╭─ Data supplied
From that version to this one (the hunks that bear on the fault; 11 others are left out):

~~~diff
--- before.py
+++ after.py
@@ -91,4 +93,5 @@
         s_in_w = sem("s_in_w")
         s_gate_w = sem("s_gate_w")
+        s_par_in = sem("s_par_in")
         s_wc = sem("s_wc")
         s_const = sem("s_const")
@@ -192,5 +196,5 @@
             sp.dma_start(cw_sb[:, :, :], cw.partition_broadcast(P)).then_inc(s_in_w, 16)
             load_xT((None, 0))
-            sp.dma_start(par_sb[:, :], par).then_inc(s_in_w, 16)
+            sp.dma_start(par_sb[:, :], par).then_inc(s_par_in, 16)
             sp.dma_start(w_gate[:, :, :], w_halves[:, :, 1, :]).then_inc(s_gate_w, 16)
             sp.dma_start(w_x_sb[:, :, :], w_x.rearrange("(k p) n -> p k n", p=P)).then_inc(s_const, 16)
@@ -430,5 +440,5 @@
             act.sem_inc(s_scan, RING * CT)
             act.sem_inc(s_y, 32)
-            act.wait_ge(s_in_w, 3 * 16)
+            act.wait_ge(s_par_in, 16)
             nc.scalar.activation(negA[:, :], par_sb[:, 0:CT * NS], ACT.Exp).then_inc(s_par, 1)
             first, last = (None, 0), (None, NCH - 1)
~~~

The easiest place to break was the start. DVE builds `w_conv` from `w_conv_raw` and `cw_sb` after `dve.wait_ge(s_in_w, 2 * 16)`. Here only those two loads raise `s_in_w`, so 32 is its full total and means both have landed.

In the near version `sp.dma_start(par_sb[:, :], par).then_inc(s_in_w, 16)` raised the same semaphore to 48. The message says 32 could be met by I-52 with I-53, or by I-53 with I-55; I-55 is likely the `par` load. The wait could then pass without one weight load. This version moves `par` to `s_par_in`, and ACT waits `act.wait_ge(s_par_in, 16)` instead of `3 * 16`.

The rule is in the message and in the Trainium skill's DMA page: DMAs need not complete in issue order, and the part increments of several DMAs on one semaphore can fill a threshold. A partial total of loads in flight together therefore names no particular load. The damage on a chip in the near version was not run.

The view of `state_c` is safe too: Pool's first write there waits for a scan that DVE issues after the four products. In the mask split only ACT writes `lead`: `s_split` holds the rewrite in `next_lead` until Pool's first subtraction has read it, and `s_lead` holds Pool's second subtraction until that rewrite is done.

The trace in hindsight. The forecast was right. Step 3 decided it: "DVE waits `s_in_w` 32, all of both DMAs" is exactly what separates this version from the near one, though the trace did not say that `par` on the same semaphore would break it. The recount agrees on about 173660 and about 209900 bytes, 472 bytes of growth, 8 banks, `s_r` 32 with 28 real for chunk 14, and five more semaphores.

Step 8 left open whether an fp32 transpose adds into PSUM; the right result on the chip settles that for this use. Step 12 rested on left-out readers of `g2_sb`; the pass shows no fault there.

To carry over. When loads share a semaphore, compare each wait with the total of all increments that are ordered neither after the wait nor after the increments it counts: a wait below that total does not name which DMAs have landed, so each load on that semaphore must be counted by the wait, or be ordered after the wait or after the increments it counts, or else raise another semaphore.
╰─
#### [Directions for this task]
Return every line of the material exactly.

#### [Answer to this exercise]
From that version to this one (the hunks that bear on the fault; 11 others are left out):

~~~diff
--- before.py
+++ after.py
@@ -91,4 +93,5 @@
         s_in_w = sem("s_in_w")
         s_gate_w = sem("s_gate_w")
+        s_par_in = sem("s_par_in")
         s_wc = sem("s_wc")
         s_const = sem("s_const")
@@ -192,5 +196,5 @@
             sp.dma_start(cw_sb[:, :, :], cw.partition_broadcast(P)).then_inc(s_in_w, 16)
             load_xT((None, 0))
-            sp.dma_start(par_sb[:, :], par).then_inc(s_in_w, 16)
+            sp.dma_start(par_sb[:, :], par).then_inc(s_par_in, 16)
             sp.dma_start(w_gate[:, :, :], w_halves[:, :, 1, :]).then_inc(s_gate_w, 16)
             sp.dma_start(w_x_sb[:, :, :], w_x.rearrange("(k p) n -> p k n", p=P)).then_inc(s_const, 16)
@@ -430,5 +440,5 @@
             act.sem_inc(s_scan, RING * CT)
             act.sem_inc(s_y, 32)
-            act.wait_ge(s_in_w, 3 * 16)
+            act.wait_ge(s_par_in, 16)
             nc.scalar.activation(negA[:, :], par_sb[:, 0:CT * NS], ACT.Exp).then_inc(s_par, 1)
             first, last = (None, 0), (None, NCH - 1)
~~~

The easiest place to break was the start. DVE builds `w_conv` from `w_conv_raw` and `cw_sb` after `dve.wait_ge(s_in_w, 2 * 16)`. Here only those two loads raise `s_in_w`, so 32 is its full total and means both have landed.

In the near version `sp.dma_start(par_sb[:, :], par).then_inc(s_in_w, 16)` raised the same semaphore to 48. The message says 32 could be met by I-52 with I-53, or by I-53 with I-55; I-55 is likely the `par` load. The wait could then pass without one weight load. This version moves `par` to `s_par_in`, and ACT waits `act.wait_ge(s_par_in, 16)` instead of `3 * 16`.

The rule is in the message and in the Trainium skill's DMA page: DMAs need not complete in issue order, and the part increments of several DMAs on one semaphore can fill a threshold. A partial total of loads in flight together therefore names no particular load. The damage on a chip in the near version was not run.

The view of `state_c` is safe too: Pool's first write there waits for a scan that DVE issues after the four products. In the mask split only ACT writes `lead`: `s_split` holds the rewrite in `next_lead` until Pool's first subtraction has read it, and `s_lead` holds Pool's second subtraction until that rewrite is done.

The trace in hindsight. The forecast was right. Step 3 decided it: "DVE waits `s_in_w` 32, all of both DMAs" is exactly what separates this version from the near one, though the trace did not say that `par` on the same semaphore would break it. The recount agrees on about 173660 and about 209900 bytes, 472 bytes of growth, 8 banks, `s_r` 32 with 28 real for chunk 14, and five more semaphores.

Step 8 left open whether an fp32 transpose adds into PSUM; the right result on the chip settles that for this use. Step 12 rested on left-out readers of `g2_sb`; the pass shows no fault there.

To carry over. When loads share a semaphore, compare each wait with the total of all increments that are ordered neither after the wait nor after the increments it counts: a wait below that total does not name which DMAs have landed, so each load on that semaphore must be counted by the wait, or be ordered after the wait or after the increments it counts, or else raise another semaphore.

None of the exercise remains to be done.